Bei der Verwicklung des deutschen Auslandsgeheimdienstes in Ausspähversuche der NSA gehe es um mehr als "die immer wiederkehrenden Affären von den berühmten Schlapphüten", sagte der SPD-Vorsitzende. Dies sei ein "Geheimdienstskandal, der dazu geeignet ist, eine sehr schwere Erschütterung auszulösen". Dies betreffe die Glaubwürdigkeit des Rechtsstaates und das Verhältnis zu den USA. Die Angelegenheit sei dazu geeignet, die Beziehungen nochmals deutlich und nachhaltig zu belasten.

Der BND soll laut Medienberichten jahrelang Kommunikationsdaten nach Suchbegriffen durchforstet haben, die von der NSA eingespeist wurden.

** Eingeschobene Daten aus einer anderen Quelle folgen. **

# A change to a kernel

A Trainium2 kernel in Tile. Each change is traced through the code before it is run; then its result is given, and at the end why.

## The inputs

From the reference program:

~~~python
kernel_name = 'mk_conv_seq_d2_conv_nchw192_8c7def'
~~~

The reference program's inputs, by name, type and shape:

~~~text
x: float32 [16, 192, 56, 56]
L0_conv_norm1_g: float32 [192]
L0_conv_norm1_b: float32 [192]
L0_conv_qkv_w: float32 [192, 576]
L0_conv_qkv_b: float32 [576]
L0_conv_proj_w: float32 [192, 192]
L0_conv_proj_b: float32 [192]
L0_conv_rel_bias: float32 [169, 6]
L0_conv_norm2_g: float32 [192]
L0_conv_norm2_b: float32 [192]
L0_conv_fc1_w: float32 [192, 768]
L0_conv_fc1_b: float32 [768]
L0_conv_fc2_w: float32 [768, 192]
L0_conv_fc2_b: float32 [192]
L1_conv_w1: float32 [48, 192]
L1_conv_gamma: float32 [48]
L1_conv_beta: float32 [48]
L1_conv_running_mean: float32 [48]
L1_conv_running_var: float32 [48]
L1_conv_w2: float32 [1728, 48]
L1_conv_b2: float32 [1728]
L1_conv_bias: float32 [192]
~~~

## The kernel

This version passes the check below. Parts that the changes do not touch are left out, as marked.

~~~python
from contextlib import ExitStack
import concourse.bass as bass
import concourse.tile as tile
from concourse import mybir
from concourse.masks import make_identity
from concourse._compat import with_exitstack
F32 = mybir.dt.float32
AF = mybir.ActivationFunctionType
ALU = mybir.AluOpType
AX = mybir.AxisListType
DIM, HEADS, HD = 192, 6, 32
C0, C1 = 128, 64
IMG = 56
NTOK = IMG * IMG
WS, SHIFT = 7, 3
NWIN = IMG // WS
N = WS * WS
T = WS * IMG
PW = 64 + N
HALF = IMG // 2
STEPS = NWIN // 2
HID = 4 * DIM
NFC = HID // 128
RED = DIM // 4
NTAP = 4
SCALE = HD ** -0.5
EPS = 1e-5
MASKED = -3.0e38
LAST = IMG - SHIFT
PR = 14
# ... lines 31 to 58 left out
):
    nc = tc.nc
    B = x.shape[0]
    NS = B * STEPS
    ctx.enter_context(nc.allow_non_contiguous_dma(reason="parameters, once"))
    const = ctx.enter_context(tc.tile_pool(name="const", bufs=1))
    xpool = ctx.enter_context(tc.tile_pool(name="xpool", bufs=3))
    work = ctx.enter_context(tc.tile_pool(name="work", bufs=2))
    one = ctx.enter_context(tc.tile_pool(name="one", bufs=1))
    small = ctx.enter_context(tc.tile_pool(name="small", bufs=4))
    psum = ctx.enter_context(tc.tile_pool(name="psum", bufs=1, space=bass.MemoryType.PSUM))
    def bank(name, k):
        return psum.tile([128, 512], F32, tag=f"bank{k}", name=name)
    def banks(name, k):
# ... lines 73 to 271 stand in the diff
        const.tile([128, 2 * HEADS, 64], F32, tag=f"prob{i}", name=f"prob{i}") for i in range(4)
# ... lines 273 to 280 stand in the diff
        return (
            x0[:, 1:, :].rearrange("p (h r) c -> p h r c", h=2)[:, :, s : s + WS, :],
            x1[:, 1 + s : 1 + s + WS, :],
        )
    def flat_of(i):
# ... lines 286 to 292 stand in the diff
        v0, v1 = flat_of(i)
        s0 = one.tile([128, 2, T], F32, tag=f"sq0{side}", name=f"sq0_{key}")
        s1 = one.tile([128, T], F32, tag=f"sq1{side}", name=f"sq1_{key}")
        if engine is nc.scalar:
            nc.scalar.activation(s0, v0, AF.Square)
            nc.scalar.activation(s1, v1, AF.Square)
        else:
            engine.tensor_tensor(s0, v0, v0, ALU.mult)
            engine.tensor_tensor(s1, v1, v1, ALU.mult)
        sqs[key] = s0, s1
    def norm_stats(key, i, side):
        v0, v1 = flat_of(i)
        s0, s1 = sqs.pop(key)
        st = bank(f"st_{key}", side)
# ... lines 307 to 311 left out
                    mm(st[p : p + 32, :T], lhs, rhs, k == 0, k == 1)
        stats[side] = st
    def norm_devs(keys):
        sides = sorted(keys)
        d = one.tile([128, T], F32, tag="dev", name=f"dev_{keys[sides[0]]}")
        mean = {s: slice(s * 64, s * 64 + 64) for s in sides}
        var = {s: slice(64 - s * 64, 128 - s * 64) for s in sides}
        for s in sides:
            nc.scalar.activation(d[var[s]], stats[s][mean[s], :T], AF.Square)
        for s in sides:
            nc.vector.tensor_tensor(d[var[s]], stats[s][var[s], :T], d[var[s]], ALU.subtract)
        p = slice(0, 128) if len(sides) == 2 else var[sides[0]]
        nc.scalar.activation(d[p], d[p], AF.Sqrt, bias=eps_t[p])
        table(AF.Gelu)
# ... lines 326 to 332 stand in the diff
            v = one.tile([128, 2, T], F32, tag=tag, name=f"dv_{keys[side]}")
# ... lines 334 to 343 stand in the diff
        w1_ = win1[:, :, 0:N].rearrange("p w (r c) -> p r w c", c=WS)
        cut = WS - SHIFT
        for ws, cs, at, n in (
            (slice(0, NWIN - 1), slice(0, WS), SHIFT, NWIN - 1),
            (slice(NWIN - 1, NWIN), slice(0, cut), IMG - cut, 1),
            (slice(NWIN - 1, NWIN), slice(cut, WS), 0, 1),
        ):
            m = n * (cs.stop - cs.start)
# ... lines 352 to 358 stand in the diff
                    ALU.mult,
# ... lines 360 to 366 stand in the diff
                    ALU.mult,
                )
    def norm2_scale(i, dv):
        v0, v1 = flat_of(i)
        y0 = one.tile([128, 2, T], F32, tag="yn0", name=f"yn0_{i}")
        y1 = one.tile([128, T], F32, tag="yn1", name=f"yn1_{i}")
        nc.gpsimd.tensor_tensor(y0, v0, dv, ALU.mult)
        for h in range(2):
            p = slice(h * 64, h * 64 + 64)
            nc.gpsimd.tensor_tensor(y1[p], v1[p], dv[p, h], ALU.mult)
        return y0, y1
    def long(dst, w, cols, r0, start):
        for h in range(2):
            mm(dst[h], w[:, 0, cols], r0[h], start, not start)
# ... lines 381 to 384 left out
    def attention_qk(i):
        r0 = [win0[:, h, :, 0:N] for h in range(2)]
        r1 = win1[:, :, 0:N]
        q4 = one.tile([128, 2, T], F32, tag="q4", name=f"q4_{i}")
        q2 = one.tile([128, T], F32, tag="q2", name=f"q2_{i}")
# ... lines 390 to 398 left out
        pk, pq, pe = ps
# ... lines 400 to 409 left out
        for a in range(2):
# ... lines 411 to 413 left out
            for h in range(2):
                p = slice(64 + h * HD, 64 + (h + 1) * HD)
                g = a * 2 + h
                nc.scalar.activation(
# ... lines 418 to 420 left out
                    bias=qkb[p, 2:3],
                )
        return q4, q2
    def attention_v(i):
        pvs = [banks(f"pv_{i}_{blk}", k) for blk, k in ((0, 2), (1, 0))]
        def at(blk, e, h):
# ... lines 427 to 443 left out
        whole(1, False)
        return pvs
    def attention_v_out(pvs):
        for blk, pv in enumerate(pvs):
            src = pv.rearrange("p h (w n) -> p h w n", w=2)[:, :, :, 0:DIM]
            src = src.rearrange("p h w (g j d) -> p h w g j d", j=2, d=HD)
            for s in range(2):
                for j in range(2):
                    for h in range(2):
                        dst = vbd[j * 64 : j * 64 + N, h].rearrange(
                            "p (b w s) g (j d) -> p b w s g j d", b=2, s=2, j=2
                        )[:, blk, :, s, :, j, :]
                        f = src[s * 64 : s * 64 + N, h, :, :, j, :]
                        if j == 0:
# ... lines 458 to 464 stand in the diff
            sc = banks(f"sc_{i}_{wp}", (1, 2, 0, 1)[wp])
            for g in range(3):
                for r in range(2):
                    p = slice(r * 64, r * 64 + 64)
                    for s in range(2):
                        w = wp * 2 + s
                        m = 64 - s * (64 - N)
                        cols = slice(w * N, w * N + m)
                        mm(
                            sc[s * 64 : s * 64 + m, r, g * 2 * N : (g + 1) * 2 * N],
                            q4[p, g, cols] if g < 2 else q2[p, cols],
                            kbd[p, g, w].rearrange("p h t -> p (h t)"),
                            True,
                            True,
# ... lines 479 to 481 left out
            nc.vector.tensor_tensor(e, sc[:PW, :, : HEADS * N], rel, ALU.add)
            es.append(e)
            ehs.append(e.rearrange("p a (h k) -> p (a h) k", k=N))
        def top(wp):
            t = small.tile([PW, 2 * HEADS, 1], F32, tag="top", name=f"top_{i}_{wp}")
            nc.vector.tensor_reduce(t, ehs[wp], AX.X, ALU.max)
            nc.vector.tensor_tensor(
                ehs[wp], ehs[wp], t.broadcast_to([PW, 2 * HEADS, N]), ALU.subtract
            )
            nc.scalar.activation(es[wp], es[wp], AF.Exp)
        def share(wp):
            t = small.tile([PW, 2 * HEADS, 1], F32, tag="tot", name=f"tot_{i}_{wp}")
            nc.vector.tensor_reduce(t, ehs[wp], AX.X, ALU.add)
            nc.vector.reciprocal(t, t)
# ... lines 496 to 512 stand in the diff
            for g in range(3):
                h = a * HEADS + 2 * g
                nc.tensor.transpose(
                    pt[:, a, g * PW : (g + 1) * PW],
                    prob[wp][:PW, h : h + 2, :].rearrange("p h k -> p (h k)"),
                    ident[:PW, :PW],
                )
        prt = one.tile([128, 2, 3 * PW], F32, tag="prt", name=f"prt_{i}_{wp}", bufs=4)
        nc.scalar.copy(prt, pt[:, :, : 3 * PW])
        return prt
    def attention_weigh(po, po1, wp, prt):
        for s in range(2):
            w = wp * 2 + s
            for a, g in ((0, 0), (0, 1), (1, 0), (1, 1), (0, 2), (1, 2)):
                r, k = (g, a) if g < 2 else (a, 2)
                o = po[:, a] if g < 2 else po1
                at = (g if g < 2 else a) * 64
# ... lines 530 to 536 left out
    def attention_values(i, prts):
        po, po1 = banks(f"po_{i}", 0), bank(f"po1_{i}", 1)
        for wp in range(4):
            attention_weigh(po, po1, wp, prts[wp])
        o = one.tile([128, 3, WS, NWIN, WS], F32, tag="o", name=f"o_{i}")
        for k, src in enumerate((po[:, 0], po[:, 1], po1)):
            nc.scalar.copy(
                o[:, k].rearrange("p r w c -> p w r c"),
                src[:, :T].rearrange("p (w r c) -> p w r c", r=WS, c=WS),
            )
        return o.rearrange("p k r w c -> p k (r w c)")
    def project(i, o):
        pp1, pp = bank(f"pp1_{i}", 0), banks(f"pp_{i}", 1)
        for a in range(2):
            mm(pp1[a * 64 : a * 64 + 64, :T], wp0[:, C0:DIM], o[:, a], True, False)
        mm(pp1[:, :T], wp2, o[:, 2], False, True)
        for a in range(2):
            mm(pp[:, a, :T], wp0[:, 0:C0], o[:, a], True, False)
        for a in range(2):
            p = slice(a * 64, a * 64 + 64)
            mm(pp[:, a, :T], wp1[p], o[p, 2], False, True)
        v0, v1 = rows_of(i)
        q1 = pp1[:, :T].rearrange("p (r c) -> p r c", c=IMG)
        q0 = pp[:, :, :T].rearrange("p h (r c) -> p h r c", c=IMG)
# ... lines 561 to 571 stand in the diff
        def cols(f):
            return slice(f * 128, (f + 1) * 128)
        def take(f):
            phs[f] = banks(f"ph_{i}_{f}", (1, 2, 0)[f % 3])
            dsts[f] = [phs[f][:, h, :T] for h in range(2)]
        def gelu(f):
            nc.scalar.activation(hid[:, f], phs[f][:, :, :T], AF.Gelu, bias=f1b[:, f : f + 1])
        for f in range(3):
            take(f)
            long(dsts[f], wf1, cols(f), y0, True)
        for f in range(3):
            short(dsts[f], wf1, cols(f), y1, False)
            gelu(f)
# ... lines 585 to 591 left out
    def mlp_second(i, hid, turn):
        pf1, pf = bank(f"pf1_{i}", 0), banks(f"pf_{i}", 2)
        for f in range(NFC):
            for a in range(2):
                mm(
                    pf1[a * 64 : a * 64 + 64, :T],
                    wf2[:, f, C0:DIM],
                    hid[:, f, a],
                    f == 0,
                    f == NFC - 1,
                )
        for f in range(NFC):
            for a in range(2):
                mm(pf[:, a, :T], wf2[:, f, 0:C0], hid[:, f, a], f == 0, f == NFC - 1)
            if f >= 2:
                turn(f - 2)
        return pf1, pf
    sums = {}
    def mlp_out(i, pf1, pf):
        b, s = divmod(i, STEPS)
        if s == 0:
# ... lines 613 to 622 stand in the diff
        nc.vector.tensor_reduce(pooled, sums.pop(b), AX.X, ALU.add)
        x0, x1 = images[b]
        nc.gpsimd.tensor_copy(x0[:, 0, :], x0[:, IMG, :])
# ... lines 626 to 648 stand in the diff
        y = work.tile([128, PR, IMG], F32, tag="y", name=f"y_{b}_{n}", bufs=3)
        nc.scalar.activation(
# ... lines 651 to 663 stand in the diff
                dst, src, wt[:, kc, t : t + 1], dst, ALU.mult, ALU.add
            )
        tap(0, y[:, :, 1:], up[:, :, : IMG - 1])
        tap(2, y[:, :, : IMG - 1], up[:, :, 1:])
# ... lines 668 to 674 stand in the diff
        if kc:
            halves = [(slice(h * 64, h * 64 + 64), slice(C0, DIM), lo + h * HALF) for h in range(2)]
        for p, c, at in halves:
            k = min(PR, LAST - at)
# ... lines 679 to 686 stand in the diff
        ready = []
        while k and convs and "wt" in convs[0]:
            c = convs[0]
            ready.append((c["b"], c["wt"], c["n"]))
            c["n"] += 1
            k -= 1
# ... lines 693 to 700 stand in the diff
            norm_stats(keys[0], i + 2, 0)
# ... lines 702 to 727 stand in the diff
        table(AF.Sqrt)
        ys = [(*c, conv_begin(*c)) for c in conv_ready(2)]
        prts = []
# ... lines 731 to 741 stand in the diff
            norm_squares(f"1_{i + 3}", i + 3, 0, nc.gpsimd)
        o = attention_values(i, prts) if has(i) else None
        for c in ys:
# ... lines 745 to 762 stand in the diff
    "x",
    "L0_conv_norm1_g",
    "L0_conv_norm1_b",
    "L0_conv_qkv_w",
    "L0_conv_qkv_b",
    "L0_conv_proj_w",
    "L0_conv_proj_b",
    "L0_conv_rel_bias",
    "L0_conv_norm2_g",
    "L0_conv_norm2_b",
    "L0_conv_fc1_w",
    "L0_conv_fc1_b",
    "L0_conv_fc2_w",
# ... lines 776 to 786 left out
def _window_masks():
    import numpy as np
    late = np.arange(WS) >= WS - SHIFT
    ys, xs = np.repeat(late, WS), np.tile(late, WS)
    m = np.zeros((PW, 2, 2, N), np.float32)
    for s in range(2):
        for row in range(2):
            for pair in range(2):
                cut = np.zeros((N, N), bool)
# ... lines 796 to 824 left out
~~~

Dies soll sich auch gegen den Airbus-Vorgänger, den damaligen Luft- und Raumfahrtkonzern EADS, gerichtet haben. Ein Teil der Suchanfragen wurde laut einem Bericht später gelöscht, ist also nicht mehr nachzuvollziehen. Im Bundestag befasst sich der NSA-Untersuchungsausschuss sowie das Parlamentarische Kontrollgremium damit für die Geheimdienste. Die Abgeordneten verlangten von der Regierung die Suchbegriffslisten, das Kanzleramt fragte in Washington um Erlaubnis. 

Unter Druck stehen die Chefs der Geheimdienste und auch mehrere frühere Kanzleramtschefs, die für die Aufsicht der Geheimdienste verantwortlich sind. Der Generalbundesanwalt prüft ein Ermittlungsverfahren. Die CSU verlangt einen raschen Auftritt des früheren Kanzleramtschefs und heutigen Außenministers Frank-Walter Steinmeier (SPD) vor dem NSA-Untersuchungsausschuss. "Wenn die Unionspolitiker de Maizière, Pofalla und Altmaier schnell im Untersuchungsausschuss auftreten sollen, dann verlange ich auch ein baldiges Befragen von Frank-Walter Steinmeier", sagte der CSU-Innenexperte Stephan Mayer der Welt

Wesentliche Vereinbarungen mit der NSA stammten aus der Zeit, als Steinmeier als Kanzleramtschef die Aufsicht über den BND hatte, sagte Mayer, der auch Mitglied des Parlamentarischen Kontrollgremiums ist. Steinmeier sei 2002 verantwortlich gewesen für die Intensivierung der Zusammenarbeit mit der NSA und die Ausarbeitung des sogenannten Memorandum of Agreement. In dem Abkommen werden den Amerikanern weitgehende Rechte eingeräumt. Es ist geheim.